Lire aussi: A Genève, la brusque rupture des négociations entre l’Ukraine et la Russie prend tout le monde de courtDu côté ukrainien, il y a deux Eglises orthodoxes: l’Eglise orthodoxe autocéphale (indépendante de Moscou), 25 millions de fidèles et l’Eglise orthodoxe russe qui en regroupe 5 millions et est un fruit de la colonisation russe (XVIIe siècle). Ces deux Eglises ne sont pas en communion; le schisme historique à l’intérieur de l’Eglise orthodoxe est d’ailleurs une des causes du conflit, toujours d’après A. Arjakovky de confession orthodoxe. Il existe aussi une Eglise gréco-catholique rattachée à Rome et qui peut servir de pont entre ces deux Eglises, ainsi que des Eglises protestantes minoritaires.
A l’exemple de ce qui s’est passé en Afrique du sud à la fin de l’apartheid, Antoine Arjakovsky a mis sur pied avec d’autres des commissions «vérité, justice et réconciliation» pour œuvrer à un processus de dialogue œcuménique entre ces Eglises en vue de la paix dans cette région.
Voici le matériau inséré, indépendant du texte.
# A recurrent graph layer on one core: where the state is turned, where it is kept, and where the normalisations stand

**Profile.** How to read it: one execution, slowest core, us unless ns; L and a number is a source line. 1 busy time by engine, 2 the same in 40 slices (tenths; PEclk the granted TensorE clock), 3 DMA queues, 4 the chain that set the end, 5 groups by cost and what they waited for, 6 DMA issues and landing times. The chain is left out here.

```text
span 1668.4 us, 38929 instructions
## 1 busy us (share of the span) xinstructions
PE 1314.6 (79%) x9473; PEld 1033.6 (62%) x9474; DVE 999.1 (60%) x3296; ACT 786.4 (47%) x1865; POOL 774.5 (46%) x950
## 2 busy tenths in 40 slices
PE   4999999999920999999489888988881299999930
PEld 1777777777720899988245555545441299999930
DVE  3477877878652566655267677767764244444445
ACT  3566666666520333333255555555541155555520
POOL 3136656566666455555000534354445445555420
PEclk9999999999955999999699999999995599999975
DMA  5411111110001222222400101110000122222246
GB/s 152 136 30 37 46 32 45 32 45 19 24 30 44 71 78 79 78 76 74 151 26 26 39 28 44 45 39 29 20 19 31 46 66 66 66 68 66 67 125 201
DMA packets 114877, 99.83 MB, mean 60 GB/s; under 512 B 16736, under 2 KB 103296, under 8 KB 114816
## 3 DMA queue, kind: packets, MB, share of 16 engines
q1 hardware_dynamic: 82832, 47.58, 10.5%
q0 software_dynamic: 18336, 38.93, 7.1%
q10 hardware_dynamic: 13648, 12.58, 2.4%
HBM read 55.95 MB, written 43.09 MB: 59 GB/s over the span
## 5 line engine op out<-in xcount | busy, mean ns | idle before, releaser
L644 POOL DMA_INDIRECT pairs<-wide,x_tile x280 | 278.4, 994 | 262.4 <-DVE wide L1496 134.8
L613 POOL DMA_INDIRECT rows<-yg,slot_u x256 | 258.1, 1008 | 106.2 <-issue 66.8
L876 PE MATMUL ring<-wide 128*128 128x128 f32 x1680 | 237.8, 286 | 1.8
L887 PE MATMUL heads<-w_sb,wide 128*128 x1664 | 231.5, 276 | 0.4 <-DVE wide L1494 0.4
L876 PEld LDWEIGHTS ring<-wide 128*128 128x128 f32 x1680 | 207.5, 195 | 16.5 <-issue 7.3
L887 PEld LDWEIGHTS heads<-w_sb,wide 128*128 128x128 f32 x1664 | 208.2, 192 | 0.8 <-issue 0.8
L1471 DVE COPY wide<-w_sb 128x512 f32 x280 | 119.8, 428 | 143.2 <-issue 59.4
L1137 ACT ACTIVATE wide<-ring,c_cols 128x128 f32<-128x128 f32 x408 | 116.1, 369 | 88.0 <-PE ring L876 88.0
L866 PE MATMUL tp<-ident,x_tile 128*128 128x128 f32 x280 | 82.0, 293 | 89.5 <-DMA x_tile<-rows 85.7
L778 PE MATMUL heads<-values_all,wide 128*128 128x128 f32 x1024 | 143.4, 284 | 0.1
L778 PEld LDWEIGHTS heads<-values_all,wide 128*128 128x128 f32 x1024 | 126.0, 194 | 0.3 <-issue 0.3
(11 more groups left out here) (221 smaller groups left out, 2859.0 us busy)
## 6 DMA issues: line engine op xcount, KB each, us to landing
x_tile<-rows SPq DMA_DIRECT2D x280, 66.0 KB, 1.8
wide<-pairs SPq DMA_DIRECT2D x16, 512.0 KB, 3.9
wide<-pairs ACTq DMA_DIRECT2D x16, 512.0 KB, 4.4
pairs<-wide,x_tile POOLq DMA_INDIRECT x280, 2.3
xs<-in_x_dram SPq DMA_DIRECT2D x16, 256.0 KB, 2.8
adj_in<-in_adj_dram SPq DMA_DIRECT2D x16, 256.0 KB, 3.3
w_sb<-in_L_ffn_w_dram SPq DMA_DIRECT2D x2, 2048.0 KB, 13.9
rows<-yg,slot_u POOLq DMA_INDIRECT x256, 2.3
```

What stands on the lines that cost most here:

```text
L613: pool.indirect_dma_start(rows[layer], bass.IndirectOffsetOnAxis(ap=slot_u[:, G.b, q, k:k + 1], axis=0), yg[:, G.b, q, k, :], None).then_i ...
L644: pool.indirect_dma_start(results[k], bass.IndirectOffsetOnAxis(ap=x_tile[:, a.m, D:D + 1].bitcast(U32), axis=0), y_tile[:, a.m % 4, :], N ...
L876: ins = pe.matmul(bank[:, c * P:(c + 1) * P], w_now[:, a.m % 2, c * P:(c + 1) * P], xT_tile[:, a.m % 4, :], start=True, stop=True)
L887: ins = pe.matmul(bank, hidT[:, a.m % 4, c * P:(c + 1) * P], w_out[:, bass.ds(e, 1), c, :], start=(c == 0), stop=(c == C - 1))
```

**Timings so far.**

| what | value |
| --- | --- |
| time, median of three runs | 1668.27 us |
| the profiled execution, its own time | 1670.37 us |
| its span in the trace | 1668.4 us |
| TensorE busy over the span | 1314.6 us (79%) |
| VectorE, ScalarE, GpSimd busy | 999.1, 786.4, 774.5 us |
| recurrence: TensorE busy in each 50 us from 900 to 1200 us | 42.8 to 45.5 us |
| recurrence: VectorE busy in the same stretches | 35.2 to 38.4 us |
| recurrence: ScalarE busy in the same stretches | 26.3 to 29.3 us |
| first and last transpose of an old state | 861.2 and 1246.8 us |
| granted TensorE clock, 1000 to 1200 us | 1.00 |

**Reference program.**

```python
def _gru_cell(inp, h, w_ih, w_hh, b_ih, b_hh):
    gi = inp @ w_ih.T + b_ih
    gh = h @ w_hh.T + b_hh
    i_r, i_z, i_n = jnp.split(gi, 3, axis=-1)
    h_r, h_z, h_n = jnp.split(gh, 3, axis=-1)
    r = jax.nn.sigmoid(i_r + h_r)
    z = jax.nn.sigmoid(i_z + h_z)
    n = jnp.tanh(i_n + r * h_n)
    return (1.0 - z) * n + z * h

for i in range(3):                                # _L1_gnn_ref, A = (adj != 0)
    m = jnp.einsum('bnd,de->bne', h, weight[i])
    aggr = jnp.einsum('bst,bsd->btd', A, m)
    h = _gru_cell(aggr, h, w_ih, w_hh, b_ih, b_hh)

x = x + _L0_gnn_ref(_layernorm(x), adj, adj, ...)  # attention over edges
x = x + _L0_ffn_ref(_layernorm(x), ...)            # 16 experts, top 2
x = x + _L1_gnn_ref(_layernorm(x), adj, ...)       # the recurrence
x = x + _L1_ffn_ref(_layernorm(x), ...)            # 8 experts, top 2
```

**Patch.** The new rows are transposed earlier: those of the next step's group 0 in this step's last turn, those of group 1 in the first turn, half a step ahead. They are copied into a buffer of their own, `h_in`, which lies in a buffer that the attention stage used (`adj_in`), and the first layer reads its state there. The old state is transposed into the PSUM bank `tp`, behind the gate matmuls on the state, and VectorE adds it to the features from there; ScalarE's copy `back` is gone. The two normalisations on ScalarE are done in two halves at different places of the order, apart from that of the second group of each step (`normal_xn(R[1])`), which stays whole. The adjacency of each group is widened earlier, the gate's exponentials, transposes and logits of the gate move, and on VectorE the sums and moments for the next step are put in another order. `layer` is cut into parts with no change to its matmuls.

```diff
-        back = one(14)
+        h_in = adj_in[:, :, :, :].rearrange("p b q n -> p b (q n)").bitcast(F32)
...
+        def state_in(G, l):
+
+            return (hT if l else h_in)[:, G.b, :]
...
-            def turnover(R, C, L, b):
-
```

La lutte des Ukrainiens pour la démocratie se joue non seulement sur le terrain militaire, mais aussi sur le terrain spirituel et intellectuel. Comme Suisses et Européens, soutenons-nous ce combat pour la démocratie, au nom d’un humanisme ou de nos convictions chrétiennes, et pour le respect du droit international? Le droit, par exemple, de choisir librement le gouvernement de son pays. L’Ukraine est une sorte de laboratoire de la démocratie. En avons-nous conscience?
L’impérialisme russe révisionniste revoit et déforme l’histoire récente et ancienne de la région. Poutine mène une guerre (cyberattaques, drones, etc.) contre l’Europe, ses valeurs, sa démocratie, les droits de l’homme. L’avons-nous compris?
Pour citer Antoine Arjakovsky, deux visions s’affrontent: la théologie politique impérialiste de la Russie et le désir ukrainien d’un Etat démocratique.